Çelik, gümüş veya altından yapılmış özel akupunktur iğnelerinin belli akupunktur noktalarına batırılması ile yapılan tedaviye, akupunktur tedavisi denir.
Akupunktur iğneleri ile belli noktalara uygulama yapıldığında, o noktalardan beyne uyarı gider. Bu uyarılar sonunda beyin ve uygulanan bölgeden salınan bir takım salgılar, gerekli tedavinin oluşmasını sağlar.
Akupunktur’un tarihçesi, 3.000 yıl öncesine kadar uzanır. Çin’den köken alan bu tedavi dalı, bugün artık tüm dünyada ve ülkemizde, Tıp Fakülteleri’nde eğitimi verilen bir tıp disiplinidir.
Akupunktur tedavisi için en çok kullanılanı çelik iğnelerdir. Bu iğneler hemen hemen kıl inceliğindedir. Bu özel iğneler cilt altı veya kas içine batırılarak uygulanır
Çoğunlukla akupunktur iğneleri uygulandıktan sonra hasta genellikle sakin bir kabin veya odada 15 ile 45 dakika yatarak tedavi edilir.
Akupunkturda seansların sayısı hastalığın tipi, süresi ve hastanın yaşına göre farklılık gösterir. Bu 3 ila 30 seans hatta daha uzadığı durumlarda olabilir.
Genellikle 7–12 seans bir kür olarak kabul edilir. Her kür arasında 5 ila 10 gün ara verilir.
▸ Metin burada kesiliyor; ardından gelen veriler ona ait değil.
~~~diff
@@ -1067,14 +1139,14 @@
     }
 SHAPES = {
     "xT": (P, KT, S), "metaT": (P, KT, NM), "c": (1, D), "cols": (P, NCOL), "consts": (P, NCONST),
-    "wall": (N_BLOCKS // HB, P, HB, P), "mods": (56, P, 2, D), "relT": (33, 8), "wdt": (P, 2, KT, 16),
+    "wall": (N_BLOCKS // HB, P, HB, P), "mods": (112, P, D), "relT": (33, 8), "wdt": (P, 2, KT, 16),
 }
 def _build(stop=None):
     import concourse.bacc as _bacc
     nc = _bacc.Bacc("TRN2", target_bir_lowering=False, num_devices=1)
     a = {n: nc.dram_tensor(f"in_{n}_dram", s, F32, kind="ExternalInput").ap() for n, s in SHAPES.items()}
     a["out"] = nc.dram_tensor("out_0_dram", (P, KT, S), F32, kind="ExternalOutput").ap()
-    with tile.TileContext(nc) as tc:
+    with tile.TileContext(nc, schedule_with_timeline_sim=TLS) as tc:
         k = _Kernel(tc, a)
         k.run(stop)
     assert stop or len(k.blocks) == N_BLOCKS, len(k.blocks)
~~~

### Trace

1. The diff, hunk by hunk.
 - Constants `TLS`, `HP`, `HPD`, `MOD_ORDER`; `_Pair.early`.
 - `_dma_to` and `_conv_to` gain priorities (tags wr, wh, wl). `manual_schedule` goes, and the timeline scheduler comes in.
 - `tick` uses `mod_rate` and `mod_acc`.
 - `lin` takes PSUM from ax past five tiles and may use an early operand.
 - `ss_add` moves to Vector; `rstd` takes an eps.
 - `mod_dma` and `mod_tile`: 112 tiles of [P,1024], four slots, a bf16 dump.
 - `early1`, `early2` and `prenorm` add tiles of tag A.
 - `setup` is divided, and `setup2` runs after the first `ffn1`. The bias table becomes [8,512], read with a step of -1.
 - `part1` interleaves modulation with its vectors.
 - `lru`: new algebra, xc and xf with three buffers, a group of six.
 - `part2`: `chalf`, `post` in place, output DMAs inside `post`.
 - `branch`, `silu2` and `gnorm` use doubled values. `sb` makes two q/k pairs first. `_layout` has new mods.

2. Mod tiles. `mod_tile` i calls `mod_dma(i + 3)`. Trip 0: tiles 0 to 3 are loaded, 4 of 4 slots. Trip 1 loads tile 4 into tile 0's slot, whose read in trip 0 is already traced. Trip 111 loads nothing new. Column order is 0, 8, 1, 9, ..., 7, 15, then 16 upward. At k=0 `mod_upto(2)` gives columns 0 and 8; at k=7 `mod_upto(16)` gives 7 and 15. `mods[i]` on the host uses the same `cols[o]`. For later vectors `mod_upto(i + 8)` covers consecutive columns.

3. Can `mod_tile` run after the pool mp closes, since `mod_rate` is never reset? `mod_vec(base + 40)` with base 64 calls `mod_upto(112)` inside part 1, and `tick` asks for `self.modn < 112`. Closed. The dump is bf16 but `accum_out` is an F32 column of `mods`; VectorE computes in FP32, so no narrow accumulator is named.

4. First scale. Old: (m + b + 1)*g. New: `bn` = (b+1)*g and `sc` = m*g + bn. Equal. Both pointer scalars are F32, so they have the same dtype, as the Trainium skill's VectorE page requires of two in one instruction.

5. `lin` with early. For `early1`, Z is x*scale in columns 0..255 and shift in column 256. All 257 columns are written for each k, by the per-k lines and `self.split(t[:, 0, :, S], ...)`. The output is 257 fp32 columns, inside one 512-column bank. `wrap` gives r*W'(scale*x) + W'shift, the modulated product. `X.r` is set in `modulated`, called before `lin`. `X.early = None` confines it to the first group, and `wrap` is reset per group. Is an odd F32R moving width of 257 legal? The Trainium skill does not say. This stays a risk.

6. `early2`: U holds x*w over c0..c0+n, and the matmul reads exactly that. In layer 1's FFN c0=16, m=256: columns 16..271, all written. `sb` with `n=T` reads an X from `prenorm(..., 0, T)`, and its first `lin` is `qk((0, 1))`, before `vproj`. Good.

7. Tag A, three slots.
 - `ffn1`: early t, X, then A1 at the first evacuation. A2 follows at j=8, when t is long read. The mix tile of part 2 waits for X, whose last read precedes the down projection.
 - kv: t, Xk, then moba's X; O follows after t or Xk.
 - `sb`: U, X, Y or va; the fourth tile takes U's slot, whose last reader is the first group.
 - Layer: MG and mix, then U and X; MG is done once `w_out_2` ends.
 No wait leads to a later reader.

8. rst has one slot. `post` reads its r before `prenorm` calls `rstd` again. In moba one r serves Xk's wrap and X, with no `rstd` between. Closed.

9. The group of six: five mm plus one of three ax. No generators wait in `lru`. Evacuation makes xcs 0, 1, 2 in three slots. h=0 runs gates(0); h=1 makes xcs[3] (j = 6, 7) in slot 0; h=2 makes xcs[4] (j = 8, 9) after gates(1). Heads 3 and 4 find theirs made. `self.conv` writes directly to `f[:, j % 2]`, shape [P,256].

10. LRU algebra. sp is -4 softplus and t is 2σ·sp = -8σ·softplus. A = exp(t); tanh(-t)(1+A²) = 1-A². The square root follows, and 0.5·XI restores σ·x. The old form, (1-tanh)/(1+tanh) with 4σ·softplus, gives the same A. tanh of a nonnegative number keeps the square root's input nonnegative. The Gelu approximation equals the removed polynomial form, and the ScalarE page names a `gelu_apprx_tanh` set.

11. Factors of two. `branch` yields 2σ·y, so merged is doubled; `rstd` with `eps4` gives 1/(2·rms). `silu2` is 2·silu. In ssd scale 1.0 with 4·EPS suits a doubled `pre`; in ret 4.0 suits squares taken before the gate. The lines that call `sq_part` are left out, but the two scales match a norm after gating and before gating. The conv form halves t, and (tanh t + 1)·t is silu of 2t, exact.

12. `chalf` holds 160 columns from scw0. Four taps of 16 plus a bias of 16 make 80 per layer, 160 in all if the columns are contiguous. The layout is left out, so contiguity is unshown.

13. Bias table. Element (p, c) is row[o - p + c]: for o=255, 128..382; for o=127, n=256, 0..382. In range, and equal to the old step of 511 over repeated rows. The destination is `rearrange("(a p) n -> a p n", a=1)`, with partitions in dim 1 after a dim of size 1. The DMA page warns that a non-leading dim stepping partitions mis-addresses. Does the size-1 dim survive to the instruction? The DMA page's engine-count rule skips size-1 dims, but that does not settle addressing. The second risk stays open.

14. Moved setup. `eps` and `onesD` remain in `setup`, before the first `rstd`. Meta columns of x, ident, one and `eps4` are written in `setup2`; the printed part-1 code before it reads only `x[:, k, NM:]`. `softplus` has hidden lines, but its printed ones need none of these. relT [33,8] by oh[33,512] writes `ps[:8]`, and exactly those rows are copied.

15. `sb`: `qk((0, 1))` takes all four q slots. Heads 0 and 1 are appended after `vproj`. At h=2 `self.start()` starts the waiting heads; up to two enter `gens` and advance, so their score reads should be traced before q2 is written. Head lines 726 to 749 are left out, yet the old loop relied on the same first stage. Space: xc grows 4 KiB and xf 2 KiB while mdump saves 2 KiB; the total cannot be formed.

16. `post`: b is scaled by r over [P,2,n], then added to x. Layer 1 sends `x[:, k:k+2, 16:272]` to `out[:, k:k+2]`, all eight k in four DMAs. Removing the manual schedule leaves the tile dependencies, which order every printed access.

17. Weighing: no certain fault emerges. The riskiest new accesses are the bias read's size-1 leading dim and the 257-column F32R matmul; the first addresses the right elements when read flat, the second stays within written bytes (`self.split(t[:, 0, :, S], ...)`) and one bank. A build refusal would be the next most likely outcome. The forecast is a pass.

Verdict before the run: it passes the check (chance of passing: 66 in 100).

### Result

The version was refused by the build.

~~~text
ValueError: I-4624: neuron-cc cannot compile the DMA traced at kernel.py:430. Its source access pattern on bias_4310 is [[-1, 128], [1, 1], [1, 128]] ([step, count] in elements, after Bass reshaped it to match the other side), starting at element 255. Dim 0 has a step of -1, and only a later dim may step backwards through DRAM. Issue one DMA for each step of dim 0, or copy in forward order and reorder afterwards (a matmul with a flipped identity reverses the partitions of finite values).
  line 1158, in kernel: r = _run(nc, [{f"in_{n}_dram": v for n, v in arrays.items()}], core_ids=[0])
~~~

Hastalığın seyrine göre kürlerin uzunluğu ayarlanır.
Bazı durumlarda kulaklara 5 ila 15 gün kalıcı iğne (raptiye biçiminde iğne) uygulanabilir.
Ayrıca akupunktur noktalarına Lazer ile de akupunktur uygulanabilir (özellikle çocuk, çok yaşlı hastalarda ve iğne fobisi olanlarda).
Bazı durumlarda akupunktur noktalarına elektro-akupunktur şeklinde (noktalara alternatif akım, düşük voltaj ve amperli) uygulanabilir.
Akupunkturun olumlu etkileri: Analjezik(Ağrı kesici) etki, Homeostatik etki (otonom sinir sistemini dengeleyici etki), İmmün sistemi (Bağışıklık Sistemini) artırıcı etki, Sakineştirici etki, antidepresan, kilo verdirici (iştahı azaltarak ve metabolizmayı hızlandırarak) etki olarak sıralanabilir.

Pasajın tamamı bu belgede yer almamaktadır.